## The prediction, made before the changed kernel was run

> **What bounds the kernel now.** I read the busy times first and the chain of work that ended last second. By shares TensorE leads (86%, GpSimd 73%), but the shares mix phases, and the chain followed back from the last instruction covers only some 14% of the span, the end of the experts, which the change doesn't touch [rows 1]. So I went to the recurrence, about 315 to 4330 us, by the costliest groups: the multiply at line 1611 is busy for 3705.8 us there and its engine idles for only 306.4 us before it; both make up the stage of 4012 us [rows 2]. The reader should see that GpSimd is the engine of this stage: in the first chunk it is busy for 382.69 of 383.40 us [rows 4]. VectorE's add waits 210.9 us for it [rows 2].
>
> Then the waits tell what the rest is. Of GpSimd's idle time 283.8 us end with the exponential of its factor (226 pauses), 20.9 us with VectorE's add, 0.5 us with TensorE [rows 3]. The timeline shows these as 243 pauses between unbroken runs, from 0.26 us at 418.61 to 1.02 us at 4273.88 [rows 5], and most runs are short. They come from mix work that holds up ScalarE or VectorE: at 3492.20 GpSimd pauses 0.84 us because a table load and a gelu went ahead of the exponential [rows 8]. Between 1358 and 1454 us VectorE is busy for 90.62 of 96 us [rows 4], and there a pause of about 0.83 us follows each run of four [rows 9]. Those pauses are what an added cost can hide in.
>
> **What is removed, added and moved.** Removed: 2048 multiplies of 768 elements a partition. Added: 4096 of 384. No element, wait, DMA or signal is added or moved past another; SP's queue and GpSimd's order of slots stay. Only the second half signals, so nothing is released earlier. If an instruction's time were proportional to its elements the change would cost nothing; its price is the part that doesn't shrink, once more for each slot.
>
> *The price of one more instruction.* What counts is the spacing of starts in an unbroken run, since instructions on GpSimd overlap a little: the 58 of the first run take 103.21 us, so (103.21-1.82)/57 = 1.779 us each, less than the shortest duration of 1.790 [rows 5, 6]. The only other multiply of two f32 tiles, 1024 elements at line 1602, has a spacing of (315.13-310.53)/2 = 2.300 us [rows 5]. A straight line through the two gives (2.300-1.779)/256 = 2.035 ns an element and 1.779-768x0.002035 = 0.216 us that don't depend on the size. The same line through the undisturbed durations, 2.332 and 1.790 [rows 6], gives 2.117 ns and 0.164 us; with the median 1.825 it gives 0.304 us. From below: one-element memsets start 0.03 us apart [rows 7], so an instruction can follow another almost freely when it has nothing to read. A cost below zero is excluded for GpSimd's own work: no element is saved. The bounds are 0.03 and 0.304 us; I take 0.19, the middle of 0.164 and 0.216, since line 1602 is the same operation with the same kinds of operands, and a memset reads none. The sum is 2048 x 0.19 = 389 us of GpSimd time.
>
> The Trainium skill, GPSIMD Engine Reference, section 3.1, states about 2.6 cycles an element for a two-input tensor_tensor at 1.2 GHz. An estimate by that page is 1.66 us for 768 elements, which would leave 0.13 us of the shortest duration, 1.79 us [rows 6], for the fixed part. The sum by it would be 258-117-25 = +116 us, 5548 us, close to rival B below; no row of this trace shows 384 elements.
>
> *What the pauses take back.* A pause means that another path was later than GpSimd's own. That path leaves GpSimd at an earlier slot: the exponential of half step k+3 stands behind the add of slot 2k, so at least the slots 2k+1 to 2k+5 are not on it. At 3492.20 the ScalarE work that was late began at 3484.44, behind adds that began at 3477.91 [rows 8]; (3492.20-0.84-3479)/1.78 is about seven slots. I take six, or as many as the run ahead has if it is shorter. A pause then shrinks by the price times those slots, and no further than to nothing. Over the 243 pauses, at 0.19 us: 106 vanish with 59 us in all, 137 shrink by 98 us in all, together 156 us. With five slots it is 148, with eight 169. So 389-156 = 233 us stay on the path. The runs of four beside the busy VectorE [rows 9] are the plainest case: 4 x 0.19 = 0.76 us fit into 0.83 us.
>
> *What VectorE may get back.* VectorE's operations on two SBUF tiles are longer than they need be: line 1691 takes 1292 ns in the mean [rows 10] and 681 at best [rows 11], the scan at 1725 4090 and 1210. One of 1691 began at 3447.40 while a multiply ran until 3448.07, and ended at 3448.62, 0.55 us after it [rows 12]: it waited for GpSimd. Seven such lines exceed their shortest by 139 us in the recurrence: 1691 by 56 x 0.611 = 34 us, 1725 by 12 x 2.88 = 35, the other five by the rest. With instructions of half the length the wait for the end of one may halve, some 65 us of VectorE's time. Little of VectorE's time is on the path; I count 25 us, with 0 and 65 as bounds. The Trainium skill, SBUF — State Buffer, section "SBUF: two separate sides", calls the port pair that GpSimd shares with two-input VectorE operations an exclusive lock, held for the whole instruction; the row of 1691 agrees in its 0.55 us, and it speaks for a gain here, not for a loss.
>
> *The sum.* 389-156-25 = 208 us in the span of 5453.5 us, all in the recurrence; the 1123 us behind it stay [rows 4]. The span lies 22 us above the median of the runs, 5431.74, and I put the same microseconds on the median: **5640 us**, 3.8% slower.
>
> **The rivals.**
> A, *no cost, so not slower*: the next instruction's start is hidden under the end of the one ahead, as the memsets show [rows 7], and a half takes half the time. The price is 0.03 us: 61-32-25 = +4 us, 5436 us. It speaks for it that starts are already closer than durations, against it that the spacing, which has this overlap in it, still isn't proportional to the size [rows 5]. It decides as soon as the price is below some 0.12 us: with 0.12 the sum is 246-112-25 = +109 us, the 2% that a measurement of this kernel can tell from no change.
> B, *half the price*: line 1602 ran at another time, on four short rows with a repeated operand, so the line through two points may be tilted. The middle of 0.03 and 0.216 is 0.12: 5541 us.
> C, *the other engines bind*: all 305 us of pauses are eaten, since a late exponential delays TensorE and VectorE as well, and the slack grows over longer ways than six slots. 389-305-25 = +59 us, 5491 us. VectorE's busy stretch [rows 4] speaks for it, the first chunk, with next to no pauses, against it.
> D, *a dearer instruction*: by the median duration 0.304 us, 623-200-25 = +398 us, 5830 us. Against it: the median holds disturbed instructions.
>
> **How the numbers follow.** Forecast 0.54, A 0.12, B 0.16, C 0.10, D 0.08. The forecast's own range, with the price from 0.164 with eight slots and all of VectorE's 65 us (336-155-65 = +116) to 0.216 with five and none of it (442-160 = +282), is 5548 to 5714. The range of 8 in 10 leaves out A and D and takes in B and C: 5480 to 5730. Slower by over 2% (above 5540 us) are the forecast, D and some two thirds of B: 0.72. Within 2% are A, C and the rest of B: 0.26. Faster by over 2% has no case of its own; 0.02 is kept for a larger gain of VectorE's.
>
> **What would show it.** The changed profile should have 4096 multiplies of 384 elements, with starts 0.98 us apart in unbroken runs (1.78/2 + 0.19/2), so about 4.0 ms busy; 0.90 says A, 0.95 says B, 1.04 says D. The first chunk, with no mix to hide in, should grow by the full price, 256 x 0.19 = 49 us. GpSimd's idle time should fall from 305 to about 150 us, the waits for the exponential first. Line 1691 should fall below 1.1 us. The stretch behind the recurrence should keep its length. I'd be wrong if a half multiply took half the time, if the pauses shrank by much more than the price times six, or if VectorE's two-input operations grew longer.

::::::::

TASK STATEMENT - Would you output the full listing exactly as given?

RESPONSE -
## The prediction, made before the changed kernel was run

> **What bounds the kernel now.** I read the busy times first and the chain of work that ended last second. By shares TensorE leads (86%, GpSimd 73%), but the shares mix phases, and the chain followed back from the last instruction covers only some 14% of the span, the end of the experts, which the change doesn't touch [rows 1]. So I went to the recurrence, about 315 to 4330 us, by the costliest groups: the multiply at line 1611 is busy for 3705.8 us there and its engine idles for only 306.4 us before it; both make up the stage of 4012 us [rows 2]. The reader should see that GpSimd is the engine of this stage: in the first chunk it is busy for 382.69 of 383.40 us [rows 4]. VectorE's add waits 210.9 us for it [rows 2].
>
> Then the waits tell what the rest is. Of GpSimd's idle time 283.8 us end with the exponential of its factor (226 pauses), 20.9 us with VectorE's add, 0.5 us with TensorE [rows 3]. The timeline shows these as 243 pauses between unbroken runs, from 0.26 us at 418.61 to 1.02 us at 4273.88 [rows 5], and most runs are short. They come from mix work that holds up ScalarE or VectorE: at 3492.20 GpSimd pauses 0.84 us because a table load and a gelu went ahead of the exponential [rows 8]. Between 1358 and 1454 us VectorE is busy for 90.62 of 96 us [rows 4], and there a pause of about 0.83 us follows each run of four [rows 9]. Those pauses are what an added cost can hide in.
>
> **What is removed, added and moved.** Removed: 2048 multiplies of 768 elements a partition. Added: 4096 of 384. No element, wait, DMA or signal is added or moved past another; SP's queue and GpSimd's order of slots stay. Only the second half signals, so nothing is released earlier. If an instruction's time were proportional to its elements the change would cost nothing; its price is the part that doesn't shrink, once more for each slot.
>
> *The price of one more instruction.* What counts is the spacing of starts in an unbroken run, since instructions on GpSimd overlap a little: the 58 of the first run take 103.21 us, so (103.21-1.82)/57 = 1.779 us each, less than the shortest duration of 1.790 [rows 5, 6]. The only other multiply of two f32 tiles, 1024 elements at line 1602, has a spacing of (315.13-310.53)/2 = 2.300 us [rows 5]. A straight line through the two gives (2.300-1.779)/256 = 2.035 ns an element and 1.779-768x0.002035 = 0.216 us that don't depend on the size. The same line through the undisturbed durations, 2.332 and 1.790 [rows 6], gives 2.117 ns and 0.164 us; with the median 1.825 it gives 0.304 us. From below: one-element memsets start 0.03 us apart [rows 7], so an instruction can follow another almost freely when it has nothing to read. A cost below zero is excluded for GpSimd's own work: no element is saved. The bounds are 0.03 and 0.304 us; I take 0.19, the middle of 0.164 and 0.216, since line 1602 is the same operation with the same kinds of operands, and a memset reads none. The sum is 2048 x 0.19 = 389 us of GpSimd time.
>
> The Trainium skill, GPSIMD Engine Reference, section 3.1, states about 2.6 cycles an element for a two-input tensor_tensor at 1.2 GHz. An estimate by that page is 1.66 us for 768 elements, which would leave 0.13 us of the shortest duration, 1.79 us [rows 6], for the fixed part. The sum by it would be 258-117-25 = +116 us, 5548 us, close to rival B below; no row of this trace shows 384 elements.
>
> *What the pauses take back.* A pause means that another path was later than GpSimd's own. That path leaves GpSimd at an earlier slot: the exponential of half step k+3 stands behind the add of slot 2k, so at least the slots 2k+1 to 2k+5 are not on it. At 3492.20 the ScalarE work that was late began at 3484.44, behind adds that began at 3477.91 [rows 8]; (3492.20-0.84-3479)/1.78 is about seven slots. I take six, or as many as the run ahead has if it is shorter. A pause then shrinks by the price times those slots, and no further than to nothing. Over the 243 pauses, at 0.19 us: 106 vanish with 59 us in all, 137 shrink by 98 us in all, together 156 us. With five slots it is 148, with eight 169. So 389-156 = 233 us stay on the path. The runs of four beside the busy VectorE [rows 9] are the plainest case: 4 x 0.19 = 0.76 us fit into 0.83 us.
>
> *What VectorE may get back.* VectorE's operations on two SBUF tiles are longer than they need be: line 1691 takes 1292 ns in the mean [rows 10] and 681 at best [rows 11], the scan at 1725 4090 and 1210. One of 1691 began at 3447.40 while a multiply ran until 3448.07, and ended at 3448.62, 0.55 us after it [rows 12]: it waited for GpSimd. Seven such lines exceed their shortest by 139 us in the recurrence: 1691 by 56 x 0.611 = 34 us, 1725 by 12 x 2.88 = 35, the other five by the rest. With instructions of half the length the wait for the end of one may halve, some 65 us of VectorE's time. Little of VectorE's time is on the path; I count 25 us, with 0 and 65 as bounds. The Trainium skill, SBUF — State Buffer, section "SBUF: two separate sides", calls the port pair that GpSimd shares with two-input VectorE operations an exclusive lock, held for the whole instruction; the row of 1691 agrees in its 0.55 us, and it speaks for a gain here, not for a loss.
>
> *The sum.* 389-156-25 = 208 us in the span of 5453.5 us, all in the recurrence; the 1123 us behind it stay [rows 4]. The span lies 22 us above the median of the runs, 5431.74, and I put the same microseconds on the median: **5640 us**, 3.8% slower.
>
> **The rivals.**
> A, *no cost, so not slower*: the next instruction's start is hidden under the end of the one ahead, as the memsets show [rows 7], and a half takes half the time. The price is 0.03 us: 61-32-25 = +4 us, 5436 us. It speaks for it that starts are already closer than durations, against it that the spacing, which has this overlap in it, still isn't proportional to the size [rows 5]. It decides as soon as the price is below some 0.12 us: with 0.12 the sum is 246-112-25 = +109 us, the 2% that a measurement of this kernel can tell from no change.
> B, *half the price*: line 1602 ran at another time, on four short rows with a repeated operand, so the line through two points may be tilted. The middle of 0.03 and 0.216 is 0.12: 5541 us.
> C, *the other engines bind*: all 305 us of pauses are eaten, since a late exponential delays TensorE and VectorE as well, and the slack grows over longer ways than six slots. 389-305-25 = +59 us, 5491 us. VectorE's busy stretch [rows 4] speaks for it, the first chunk, with next to no pauses, against it.
> D, *a dearer instruction*: by the median duration 0.304 us, 623-200-25 = +398 us, 5830 us. Against it: the median holds disturbed instructions.
>
> **How the numbers follow.** Forecast 0.54, A 0.12, B 0.16, C 0.10, D 0.08. The forecast's own range, with the price from 0.164 with eight slots and all of VectorE's 65 us (336-155-65 = +116) to 0.216 with five and none of it (442-160 = +282), is 5548 to 5714. The range of 8 in 10 leaves out A and D and takes in B and C: 5480 to 5730. Slower by over 2% (above 5540 us) are the forecast, D and some two thirds of B: 0.72. Within 2% are A, C and the rest of B: 0.26. Faster by over 2% has no case of its own; 0.02 is kept for a larger gain of VectorE's.
>
> **What would show it.** The changed profile should have 4096 multiplies of 384 elements, with starts 0.98 us apart in unbroken runs (1.78/2 + 0.19/2), so about 4.0 ms busy; 0.90 says A, 0.95 says B, 1.04 says D. The first chunk, with no mix to hide in, should grow by the full price, 256 x 0.19 = 49 us. GpSimd's idle time should fall from 305 to about 150 us, the waits for the exponential first. Line 1691 should fall below 1.1 us. The stretch behind the recurrence should keep its length. I'd be wrong if a half multiply took half the time, if the pauses shrank by much more than the price times six, or if VectorE's two-input operations grew longer.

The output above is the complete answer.